Hybrid UV-Vis/MS Assay for Free Cysteine Determination in Monoclonal Antibodies

Significance of the topic

The presence and chemical state of cysteine residues in monoclonal antibodies (mAbs) strongly influence structural integrity, aggregation propensity, and biological function. Quantifying reactive (free) thiols and mapping their locations supports product quality control, comparability studies between innovator and biosimilar products, and rational design of antibody‑drug conjugates where controlled cysteine reactivity dictates conjugation efficiency and drug‑to‑antibody ratio (DAR). Combining a rapid spectrophotometric assay for overall thiol content with high‑resolution mass spectrometry (MS) for site identification yields complementary quantitative and structural information required in biopharma analytics.

Objectives and overview of the study

This application note demonstrates a hybrid workflow that:

• Quantifies free sulfhydryl groups in mAbs using Ellman's reagent (DTNB) and UV‑Vis absorbance at 412 nm measured on an Agilent Cary 3500 Multicell spectrophotometer, and
• Maps TNB (2‑nitro‑5‑thiobenzoic acid) labeling sites on heavy and light chains using high‑resolution Agilent 6545XT AdvanceBio LC/Q‑TOF MS following partial reduction.

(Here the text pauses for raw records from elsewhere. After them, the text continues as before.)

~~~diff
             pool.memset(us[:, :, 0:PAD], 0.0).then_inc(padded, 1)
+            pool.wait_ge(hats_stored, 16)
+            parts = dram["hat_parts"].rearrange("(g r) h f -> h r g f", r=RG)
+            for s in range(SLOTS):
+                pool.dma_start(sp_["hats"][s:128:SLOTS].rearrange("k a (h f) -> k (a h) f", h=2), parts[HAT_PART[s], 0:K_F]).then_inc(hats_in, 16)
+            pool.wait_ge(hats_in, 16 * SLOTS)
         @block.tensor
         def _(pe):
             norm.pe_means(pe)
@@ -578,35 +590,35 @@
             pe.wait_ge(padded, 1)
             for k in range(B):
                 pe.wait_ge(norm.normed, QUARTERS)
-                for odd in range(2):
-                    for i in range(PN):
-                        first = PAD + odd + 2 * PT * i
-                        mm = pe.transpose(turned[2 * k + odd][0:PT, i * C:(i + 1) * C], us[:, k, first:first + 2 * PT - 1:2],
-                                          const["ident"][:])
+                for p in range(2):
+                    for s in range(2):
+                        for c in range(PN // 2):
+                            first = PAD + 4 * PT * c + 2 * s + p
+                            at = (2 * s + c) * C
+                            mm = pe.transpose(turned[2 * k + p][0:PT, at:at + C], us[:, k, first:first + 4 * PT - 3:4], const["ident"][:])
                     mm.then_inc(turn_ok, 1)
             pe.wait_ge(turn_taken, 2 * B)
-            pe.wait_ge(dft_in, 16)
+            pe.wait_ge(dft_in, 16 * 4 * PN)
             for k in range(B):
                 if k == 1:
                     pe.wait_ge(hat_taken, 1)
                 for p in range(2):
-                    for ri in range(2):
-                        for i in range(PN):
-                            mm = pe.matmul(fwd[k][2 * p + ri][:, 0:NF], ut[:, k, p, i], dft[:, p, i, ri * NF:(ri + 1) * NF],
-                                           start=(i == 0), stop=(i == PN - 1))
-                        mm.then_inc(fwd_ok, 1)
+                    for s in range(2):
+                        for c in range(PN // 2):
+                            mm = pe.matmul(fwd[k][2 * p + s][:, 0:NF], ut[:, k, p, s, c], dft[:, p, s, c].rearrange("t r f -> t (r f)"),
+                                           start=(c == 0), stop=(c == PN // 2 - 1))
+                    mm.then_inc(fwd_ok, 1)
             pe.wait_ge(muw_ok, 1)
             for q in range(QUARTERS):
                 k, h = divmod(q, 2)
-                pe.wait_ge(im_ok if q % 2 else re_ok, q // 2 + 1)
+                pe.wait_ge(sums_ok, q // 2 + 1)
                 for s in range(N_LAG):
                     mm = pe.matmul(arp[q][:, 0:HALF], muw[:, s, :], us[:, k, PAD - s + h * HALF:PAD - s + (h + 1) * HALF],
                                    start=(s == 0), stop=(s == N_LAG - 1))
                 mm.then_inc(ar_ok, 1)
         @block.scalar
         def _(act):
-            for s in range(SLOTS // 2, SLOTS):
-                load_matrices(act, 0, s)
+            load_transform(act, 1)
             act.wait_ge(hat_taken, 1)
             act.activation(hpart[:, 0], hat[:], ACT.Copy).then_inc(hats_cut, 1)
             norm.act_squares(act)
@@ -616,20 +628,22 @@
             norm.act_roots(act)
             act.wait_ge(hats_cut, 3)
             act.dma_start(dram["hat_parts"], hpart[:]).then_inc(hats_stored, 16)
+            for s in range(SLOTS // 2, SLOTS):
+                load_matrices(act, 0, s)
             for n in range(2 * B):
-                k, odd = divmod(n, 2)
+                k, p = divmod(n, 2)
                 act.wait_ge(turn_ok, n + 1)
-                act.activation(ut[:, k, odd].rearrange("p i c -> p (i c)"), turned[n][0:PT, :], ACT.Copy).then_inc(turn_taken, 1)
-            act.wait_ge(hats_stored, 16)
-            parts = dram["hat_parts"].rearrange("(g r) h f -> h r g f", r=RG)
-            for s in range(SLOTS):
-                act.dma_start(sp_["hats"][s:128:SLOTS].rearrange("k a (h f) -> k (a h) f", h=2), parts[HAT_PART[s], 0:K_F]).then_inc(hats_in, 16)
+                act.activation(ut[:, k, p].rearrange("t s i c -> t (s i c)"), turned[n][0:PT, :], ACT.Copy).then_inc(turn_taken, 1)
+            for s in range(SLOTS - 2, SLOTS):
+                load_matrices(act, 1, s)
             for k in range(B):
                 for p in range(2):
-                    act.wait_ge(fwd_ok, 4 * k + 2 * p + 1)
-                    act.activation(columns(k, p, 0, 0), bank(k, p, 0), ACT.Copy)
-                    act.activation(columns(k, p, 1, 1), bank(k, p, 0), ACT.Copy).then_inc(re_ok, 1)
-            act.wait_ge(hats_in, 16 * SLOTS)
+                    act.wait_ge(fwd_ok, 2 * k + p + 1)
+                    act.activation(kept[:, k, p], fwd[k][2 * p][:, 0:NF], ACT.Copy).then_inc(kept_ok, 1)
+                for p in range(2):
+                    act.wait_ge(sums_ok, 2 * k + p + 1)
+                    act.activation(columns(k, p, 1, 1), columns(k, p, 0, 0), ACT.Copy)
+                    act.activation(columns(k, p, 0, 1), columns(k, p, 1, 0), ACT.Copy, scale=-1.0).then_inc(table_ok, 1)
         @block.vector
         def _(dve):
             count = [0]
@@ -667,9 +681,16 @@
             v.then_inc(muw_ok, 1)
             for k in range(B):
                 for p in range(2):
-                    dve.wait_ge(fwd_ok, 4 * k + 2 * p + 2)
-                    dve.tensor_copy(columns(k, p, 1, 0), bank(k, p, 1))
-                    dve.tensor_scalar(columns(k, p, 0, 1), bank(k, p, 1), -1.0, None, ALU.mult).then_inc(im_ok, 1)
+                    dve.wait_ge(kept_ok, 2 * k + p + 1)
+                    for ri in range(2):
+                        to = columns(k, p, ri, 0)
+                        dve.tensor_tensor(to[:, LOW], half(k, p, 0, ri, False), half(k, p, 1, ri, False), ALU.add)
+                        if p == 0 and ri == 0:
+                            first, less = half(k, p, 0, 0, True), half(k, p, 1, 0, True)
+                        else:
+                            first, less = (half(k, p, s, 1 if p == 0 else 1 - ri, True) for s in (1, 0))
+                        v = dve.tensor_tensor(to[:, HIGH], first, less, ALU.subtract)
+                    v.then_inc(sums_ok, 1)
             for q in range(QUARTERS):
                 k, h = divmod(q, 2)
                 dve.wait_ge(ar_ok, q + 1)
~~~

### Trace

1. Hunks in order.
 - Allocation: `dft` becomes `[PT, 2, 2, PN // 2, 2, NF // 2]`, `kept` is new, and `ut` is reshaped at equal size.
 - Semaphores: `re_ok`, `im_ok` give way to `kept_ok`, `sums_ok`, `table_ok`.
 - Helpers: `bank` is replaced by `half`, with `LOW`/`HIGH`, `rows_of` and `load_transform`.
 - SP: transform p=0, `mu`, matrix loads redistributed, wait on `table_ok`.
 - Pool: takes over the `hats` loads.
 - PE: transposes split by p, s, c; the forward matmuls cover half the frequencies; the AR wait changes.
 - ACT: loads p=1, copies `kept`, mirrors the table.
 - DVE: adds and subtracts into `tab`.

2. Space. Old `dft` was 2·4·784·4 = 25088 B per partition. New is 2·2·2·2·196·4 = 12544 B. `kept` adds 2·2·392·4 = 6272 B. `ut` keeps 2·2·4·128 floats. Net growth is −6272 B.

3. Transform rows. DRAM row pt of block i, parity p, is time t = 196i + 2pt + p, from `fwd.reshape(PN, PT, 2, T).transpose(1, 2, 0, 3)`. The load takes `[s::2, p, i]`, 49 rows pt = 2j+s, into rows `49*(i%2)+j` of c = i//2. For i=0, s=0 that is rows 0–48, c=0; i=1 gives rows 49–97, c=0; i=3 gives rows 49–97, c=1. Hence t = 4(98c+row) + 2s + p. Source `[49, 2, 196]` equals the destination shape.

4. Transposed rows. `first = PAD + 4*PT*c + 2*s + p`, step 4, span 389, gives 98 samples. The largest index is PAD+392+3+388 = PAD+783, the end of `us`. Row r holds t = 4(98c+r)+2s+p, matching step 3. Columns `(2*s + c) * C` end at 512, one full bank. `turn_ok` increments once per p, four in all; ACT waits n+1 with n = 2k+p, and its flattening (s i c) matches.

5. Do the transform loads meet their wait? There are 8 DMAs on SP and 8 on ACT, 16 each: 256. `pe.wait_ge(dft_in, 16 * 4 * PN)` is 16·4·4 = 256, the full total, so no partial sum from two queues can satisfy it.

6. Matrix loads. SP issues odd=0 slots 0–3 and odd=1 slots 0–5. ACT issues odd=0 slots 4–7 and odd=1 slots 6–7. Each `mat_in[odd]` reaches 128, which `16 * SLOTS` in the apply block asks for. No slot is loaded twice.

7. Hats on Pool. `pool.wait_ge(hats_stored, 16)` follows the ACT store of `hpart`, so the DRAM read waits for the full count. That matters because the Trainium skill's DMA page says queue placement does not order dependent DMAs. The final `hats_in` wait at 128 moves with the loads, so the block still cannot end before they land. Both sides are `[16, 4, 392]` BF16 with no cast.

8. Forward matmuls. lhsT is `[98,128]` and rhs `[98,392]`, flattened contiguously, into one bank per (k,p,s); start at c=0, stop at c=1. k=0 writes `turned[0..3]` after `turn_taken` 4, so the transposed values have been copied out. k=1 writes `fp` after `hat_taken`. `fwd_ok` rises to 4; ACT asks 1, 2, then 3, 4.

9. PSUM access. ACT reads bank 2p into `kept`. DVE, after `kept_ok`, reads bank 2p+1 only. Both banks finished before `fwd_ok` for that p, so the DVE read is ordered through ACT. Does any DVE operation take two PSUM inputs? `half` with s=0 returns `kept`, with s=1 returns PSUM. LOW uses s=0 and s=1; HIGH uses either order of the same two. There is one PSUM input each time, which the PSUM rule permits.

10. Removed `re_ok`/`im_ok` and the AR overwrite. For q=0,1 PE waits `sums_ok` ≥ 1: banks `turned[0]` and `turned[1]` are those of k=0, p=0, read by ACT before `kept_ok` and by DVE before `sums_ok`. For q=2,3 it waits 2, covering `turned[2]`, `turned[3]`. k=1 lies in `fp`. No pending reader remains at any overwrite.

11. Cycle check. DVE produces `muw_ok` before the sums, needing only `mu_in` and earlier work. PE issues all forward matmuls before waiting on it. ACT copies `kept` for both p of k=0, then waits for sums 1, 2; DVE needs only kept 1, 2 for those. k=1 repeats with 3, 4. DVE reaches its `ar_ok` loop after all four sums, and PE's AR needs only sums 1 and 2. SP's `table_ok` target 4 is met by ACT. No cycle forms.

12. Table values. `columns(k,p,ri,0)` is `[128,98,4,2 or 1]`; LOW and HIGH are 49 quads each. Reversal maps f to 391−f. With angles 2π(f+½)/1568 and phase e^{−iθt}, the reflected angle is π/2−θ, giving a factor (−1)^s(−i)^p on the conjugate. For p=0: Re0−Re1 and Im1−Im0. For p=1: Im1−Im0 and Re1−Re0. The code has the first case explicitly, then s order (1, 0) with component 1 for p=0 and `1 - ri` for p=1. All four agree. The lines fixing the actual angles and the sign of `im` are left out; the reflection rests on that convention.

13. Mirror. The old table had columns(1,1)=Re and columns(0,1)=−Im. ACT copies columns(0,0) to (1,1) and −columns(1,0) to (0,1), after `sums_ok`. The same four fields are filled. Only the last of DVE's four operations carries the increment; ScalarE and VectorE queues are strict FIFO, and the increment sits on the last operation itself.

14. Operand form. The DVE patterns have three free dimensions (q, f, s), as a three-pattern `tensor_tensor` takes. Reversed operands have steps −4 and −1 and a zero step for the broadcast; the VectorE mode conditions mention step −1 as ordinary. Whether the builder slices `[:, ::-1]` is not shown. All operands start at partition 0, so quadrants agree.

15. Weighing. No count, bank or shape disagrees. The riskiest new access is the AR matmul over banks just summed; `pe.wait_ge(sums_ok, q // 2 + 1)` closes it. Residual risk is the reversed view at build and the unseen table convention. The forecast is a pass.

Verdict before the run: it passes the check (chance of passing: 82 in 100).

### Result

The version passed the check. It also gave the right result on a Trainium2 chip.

The combined approach correlates a global thiol‑to‑protein ratio from UV‑Vis with chain‑ and glycoform‑resolved TNB labeling patterns from MS, providing both assay throughput and structural confidence.

Methodology

• Sample preparation: Rituximab innovator and biosimilar samples (10 mg/mL stock) were diluted to 5 mg/mL in 0.1 M sodium phosphate buffer (pH 8.0) with 1 mM EDTA. Partial reduction was performed by adding TCEP to 10 mmol/L and incubating 4 hours at room temperature. Controls without TCEP were processed in parallel. Samples were buffer‑exchanged and concentrated using 10 kDa MWCO spin columns and stored at −20 °C until analysis.
• Ellman’s (DTNB) assay: DTNB stock (~10 mM) was mixed with sample in reaction buffer (0.1 M sodium phosphate, pH 8.0, 1 mM EDTA), incubated ~15 minutes at room temperature, and absorbance measured at 412 nm. A multicell configuration enabled simultaneous measurement of multiple standards and samples. A cysteine standard series spanning 0.25–1.5 mM produced a linear calibration (acceptance R² ≥ 0.95; measured R² ≈ 0.999).
• Calculation: Free‑SH:protein molar ratios were calculated from the absorbance‑derived sulfhydryl concentration and the molar amount of antibody. The Ellman assay spectra showed an isosbestic point near 357 nm and a diagnostic TNB absorbance peak at 412 nm, useful for assay validation.
• LC/MS analysis: DTNB‑reacted, reduced samples were separated on a PLRP‑S reversed‑phase column (2.1 × 50 mm, 5 µm) using a water/ACN gradient with 0.1% formic acid, then analyzed by Agilent 6545XT AdvanceBio LC/Q‑TOF in positive ESI mode. Deconvolution and structural assignment used Agilent MassHunter BioConfirm and related software.

Used instrumentation

• Agilent Cary 3500 Multicell UV‑Vis Spectrophotometer with multicell ultra‑microvolume rectangular cells (10 mm pathlength, 70 µL fill, 50 µL sample) and Cary UV Workstation software v1.6.
• Agilent 1290 Infinity II Bio LC (high‑speed pump, multisampler, multicolumn thermostat) with Agilent PLRP‑S column (2.1 × 50 mm, 5 µm).
• Agilent 6545XT AdvanceBio LC/Q‑TOF (G6549AA) with Dual AJS ESI source; MassHunter acquisition v11.0 and BioConfirm v12.1 for data analysis.
• Common reagents and consumables: DTNB, L‑cysteine standards, TCEP, EDTA, LC/MS‑grade solvents, and 10 kDa MWCO centrifugal concentrators.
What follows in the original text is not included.